Two-dimensional Cd-doped porous Co3O4 nanosheets for enhanced room-temperature NO2 sensing performance

Abstract P-type Co3O4 has received ever-growing interest as a promising gas-sensing material due to the unique advantages of low-cost, earth abundance and considerable electrical conductivity at relatively low temperature. Herein, we designed and fabricated two-dimensional (2D) Cd-doped porous Co3O4 nanosheets through a microwave-assisted solvothermal method and subsequently in-situ annealing process. It is found that as-prepared 5%-Cd-Co3O4-based gas sensor shows a significantly improved response value of 3.38 (Ra/Rg) and a relatively lower recovery time of 620 s for NO2 detection at room temperature (25 °C). Additionally, the sensor displays a wide detection range for NO2 detection low to 154 ppb (low theoretical limit of detection), outstanding selectivity compared with some volatile organic compounds, and excellent long-term stability for 6 months.
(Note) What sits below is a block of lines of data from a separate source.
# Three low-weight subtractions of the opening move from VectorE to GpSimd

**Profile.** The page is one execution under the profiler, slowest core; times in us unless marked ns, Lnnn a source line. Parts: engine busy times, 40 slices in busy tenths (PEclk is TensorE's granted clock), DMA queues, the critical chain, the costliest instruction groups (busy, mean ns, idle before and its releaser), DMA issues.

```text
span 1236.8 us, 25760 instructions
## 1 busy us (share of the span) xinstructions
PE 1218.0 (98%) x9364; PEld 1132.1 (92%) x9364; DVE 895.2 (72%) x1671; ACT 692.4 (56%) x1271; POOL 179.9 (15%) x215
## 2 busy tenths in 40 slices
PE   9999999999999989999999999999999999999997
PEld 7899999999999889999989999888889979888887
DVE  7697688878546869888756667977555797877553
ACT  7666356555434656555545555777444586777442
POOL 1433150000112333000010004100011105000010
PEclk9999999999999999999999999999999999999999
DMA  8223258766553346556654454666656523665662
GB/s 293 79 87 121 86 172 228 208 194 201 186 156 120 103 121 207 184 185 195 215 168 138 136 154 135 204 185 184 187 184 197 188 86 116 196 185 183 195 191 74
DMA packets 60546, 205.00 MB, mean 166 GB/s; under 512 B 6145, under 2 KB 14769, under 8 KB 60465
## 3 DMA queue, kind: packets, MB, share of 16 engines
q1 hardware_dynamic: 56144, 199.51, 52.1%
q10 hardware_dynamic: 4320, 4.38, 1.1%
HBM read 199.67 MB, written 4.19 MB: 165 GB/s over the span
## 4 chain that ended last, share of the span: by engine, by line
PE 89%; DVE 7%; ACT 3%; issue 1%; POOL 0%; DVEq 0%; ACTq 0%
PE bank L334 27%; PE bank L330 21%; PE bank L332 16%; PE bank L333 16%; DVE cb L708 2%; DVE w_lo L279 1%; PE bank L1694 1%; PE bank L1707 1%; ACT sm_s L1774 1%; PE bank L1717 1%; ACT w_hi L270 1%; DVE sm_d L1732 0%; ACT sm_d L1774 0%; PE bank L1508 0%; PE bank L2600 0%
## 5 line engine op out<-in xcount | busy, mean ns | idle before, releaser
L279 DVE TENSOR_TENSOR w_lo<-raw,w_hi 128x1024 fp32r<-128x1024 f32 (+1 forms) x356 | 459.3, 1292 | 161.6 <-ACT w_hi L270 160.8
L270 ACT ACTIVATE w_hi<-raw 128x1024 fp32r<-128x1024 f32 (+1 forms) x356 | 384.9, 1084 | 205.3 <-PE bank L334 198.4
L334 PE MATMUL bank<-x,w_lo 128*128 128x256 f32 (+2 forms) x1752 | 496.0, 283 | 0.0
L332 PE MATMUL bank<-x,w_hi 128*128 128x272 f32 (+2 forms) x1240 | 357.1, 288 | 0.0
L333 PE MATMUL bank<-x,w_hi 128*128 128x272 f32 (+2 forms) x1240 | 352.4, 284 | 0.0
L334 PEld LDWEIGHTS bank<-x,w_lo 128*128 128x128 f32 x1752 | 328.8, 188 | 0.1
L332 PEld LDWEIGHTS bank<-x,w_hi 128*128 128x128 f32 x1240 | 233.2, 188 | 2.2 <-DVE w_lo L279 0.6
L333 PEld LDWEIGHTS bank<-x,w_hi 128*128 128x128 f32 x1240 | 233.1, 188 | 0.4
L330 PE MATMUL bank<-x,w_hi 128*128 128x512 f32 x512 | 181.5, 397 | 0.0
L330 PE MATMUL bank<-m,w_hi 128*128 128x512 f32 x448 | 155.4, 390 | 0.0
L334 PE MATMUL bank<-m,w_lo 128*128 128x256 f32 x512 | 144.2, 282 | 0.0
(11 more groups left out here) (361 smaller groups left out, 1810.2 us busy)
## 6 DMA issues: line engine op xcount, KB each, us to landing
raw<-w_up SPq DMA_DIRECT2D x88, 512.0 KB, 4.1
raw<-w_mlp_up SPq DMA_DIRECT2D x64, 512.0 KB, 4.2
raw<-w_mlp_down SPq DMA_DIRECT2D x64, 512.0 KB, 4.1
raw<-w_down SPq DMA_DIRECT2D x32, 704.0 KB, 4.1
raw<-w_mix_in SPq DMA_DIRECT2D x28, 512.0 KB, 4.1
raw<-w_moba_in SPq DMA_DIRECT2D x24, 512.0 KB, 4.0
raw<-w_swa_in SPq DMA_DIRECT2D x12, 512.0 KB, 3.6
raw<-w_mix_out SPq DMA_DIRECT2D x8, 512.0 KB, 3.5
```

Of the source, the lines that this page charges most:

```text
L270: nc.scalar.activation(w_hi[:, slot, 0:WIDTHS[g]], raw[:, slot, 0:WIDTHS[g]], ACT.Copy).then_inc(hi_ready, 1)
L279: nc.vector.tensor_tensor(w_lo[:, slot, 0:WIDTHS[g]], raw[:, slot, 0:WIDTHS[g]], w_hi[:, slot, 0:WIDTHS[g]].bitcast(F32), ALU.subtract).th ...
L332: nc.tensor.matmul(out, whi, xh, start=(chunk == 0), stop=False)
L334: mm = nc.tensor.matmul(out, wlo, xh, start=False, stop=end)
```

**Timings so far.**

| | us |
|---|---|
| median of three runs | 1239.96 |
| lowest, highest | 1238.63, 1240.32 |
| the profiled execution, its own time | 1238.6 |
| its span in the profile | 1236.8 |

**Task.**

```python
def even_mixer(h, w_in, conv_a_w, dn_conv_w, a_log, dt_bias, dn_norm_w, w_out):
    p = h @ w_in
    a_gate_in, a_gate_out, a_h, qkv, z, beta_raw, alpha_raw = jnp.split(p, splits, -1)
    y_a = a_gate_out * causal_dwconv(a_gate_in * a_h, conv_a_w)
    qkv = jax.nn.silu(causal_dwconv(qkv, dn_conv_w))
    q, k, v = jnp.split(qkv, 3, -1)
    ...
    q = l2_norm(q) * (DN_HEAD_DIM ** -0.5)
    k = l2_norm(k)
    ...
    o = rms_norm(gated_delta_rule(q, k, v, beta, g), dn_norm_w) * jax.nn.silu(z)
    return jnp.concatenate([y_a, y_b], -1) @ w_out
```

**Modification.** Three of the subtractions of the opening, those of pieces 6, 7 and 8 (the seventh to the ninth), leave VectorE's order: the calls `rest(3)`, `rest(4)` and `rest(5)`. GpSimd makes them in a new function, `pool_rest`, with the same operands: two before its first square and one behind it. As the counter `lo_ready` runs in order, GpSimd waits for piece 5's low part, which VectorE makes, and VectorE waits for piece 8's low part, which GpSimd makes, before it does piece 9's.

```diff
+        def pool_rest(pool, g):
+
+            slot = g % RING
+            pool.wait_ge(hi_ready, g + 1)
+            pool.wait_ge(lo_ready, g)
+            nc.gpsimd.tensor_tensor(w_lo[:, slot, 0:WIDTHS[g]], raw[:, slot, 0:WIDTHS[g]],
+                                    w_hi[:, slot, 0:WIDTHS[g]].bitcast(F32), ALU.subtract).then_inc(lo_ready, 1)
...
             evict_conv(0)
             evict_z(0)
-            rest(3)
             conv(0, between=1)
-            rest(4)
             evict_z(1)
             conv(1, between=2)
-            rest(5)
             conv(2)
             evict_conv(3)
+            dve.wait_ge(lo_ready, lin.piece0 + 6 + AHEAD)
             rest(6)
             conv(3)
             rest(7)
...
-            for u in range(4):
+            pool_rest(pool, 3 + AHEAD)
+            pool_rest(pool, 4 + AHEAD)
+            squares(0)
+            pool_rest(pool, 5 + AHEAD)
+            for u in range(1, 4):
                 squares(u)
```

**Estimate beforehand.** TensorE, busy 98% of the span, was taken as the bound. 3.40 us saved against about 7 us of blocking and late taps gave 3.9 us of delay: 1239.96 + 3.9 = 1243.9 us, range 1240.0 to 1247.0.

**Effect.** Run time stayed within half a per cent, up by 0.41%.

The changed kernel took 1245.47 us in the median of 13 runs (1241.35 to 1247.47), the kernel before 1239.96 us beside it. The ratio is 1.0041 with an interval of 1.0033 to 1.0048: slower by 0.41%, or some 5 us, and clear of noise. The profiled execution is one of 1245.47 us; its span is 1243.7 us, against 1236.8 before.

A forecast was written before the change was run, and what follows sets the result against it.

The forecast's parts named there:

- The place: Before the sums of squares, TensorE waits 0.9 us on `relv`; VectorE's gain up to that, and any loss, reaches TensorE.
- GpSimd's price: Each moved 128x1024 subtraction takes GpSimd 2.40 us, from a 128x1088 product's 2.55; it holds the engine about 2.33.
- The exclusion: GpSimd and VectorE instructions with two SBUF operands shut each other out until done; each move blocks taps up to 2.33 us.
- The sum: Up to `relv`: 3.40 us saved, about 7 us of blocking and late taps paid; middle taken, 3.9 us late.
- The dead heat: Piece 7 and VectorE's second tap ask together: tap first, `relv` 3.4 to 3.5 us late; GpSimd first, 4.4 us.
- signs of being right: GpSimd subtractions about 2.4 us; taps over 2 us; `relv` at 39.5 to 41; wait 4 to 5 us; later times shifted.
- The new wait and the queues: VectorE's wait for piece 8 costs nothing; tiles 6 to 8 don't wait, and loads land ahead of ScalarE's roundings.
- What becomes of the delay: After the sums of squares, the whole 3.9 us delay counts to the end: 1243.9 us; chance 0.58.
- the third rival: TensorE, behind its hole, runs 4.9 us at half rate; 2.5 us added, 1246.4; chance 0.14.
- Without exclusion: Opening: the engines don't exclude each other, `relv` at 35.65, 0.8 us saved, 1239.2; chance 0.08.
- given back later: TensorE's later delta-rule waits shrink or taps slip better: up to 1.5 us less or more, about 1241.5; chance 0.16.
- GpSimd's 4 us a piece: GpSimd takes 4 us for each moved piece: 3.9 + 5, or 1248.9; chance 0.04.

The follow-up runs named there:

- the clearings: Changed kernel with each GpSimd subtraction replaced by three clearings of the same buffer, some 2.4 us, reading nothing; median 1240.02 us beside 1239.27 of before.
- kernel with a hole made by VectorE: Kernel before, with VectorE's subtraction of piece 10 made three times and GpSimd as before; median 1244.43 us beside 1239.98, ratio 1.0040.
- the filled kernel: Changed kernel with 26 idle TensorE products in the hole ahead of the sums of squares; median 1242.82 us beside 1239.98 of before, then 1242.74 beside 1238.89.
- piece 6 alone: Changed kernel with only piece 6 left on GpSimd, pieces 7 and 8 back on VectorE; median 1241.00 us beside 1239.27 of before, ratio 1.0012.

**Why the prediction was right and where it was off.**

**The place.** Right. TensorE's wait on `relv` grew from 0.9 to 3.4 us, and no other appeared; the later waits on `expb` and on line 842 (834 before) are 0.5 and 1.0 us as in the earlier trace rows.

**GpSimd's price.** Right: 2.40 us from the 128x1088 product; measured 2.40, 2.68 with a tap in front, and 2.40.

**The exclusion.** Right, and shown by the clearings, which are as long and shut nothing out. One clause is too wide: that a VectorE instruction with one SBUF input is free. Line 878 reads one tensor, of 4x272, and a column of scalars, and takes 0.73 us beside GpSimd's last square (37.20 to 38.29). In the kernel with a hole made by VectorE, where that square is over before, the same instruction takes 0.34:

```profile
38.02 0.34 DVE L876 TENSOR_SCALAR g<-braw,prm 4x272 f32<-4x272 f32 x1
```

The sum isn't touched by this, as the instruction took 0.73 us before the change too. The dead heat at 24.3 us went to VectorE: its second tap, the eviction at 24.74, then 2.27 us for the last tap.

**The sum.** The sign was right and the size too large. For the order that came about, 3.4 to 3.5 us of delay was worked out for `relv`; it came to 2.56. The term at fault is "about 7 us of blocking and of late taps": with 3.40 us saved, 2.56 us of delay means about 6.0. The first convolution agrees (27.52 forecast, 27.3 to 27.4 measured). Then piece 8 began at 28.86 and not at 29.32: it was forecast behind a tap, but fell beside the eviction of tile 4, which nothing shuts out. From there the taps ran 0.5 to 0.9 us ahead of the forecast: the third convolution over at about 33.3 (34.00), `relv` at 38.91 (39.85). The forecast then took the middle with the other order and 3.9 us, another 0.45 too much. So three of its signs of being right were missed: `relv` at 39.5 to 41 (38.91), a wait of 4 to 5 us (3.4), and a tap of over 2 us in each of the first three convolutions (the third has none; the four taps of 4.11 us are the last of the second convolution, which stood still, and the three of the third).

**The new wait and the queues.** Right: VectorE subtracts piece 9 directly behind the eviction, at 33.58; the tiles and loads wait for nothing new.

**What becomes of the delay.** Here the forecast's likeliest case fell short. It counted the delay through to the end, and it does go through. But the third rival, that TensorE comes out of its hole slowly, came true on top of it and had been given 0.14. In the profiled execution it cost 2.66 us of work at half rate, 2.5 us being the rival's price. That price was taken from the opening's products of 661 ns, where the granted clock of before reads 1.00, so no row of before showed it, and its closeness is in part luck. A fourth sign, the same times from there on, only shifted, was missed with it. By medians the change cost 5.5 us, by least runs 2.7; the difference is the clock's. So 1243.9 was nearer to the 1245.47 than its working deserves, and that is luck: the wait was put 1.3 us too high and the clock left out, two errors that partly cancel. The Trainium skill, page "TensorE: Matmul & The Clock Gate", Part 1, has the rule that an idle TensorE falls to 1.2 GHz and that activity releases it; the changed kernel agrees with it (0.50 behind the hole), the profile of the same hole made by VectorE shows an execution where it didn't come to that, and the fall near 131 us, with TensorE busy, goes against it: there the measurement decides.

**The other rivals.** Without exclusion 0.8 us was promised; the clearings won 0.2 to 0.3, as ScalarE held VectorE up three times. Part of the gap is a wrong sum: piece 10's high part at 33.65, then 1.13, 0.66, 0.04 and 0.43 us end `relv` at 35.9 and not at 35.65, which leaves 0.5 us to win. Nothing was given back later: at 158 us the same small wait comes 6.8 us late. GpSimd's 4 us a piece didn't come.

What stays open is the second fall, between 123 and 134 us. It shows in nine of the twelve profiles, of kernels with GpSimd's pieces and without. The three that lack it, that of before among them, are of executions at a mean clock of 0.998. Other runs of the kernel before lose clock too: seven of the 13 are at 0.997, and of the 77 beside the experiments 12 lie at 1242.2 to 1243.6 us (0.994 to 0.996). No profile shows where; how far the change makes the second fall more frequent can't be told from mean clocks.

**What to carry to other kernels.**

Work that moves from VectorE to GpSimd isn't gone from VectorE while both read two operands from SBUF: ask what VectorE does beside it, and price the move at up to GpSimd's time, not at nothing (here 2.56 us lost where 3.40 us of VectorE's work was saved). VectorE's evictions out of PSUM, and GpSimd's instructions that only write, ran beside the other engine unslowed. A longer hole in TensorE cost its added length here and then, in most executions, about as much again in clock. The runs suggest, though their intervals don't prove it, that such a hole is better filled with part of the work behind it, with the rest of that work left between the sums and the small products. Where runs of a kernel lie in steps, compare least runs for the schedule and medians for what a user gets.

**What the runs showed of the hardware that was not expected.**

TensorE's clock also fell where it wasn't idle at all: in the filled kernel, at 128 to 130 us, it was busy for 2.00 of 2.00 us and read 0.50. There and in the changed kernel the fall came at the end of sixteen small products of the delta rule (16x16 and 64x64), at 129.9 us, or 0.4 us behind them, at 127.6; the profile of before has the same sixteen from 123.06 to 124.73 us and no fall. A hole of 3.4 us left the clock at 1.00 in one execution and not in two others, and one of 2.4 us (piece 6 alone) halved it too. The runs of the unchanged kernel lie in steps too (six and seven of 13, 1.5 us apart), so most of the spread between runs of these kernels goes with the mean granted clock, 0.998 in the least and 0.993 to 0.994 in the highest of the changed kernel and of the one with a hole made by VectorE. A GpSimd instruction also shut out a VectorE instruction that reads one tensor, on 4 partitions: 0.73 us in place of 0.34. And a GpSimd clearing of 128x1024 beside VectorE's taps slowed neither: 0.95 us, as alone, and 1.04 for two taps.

The results of experiments and the corresponding Lewis acid-base theory reveal that the excellent room-temperature sensing performance is mainly promoted by the Cd dopant through a combined set of factors, including enhanced electronic conductivity, increased oxygen vacancy concentration and formed Co2+−O2− to improve NO2 adsorption. However, the further increased concentration of Cd2+ as Lewis acid sites will decrease the adsorption of NO2 that can benefit for improving recovery performance. Thus, the demonstration of such 2D Cd-doped porous Co3O4 nanosheets provides valuable insights for the p-type metal oxide semiconductor-based room-temperature gas sensors.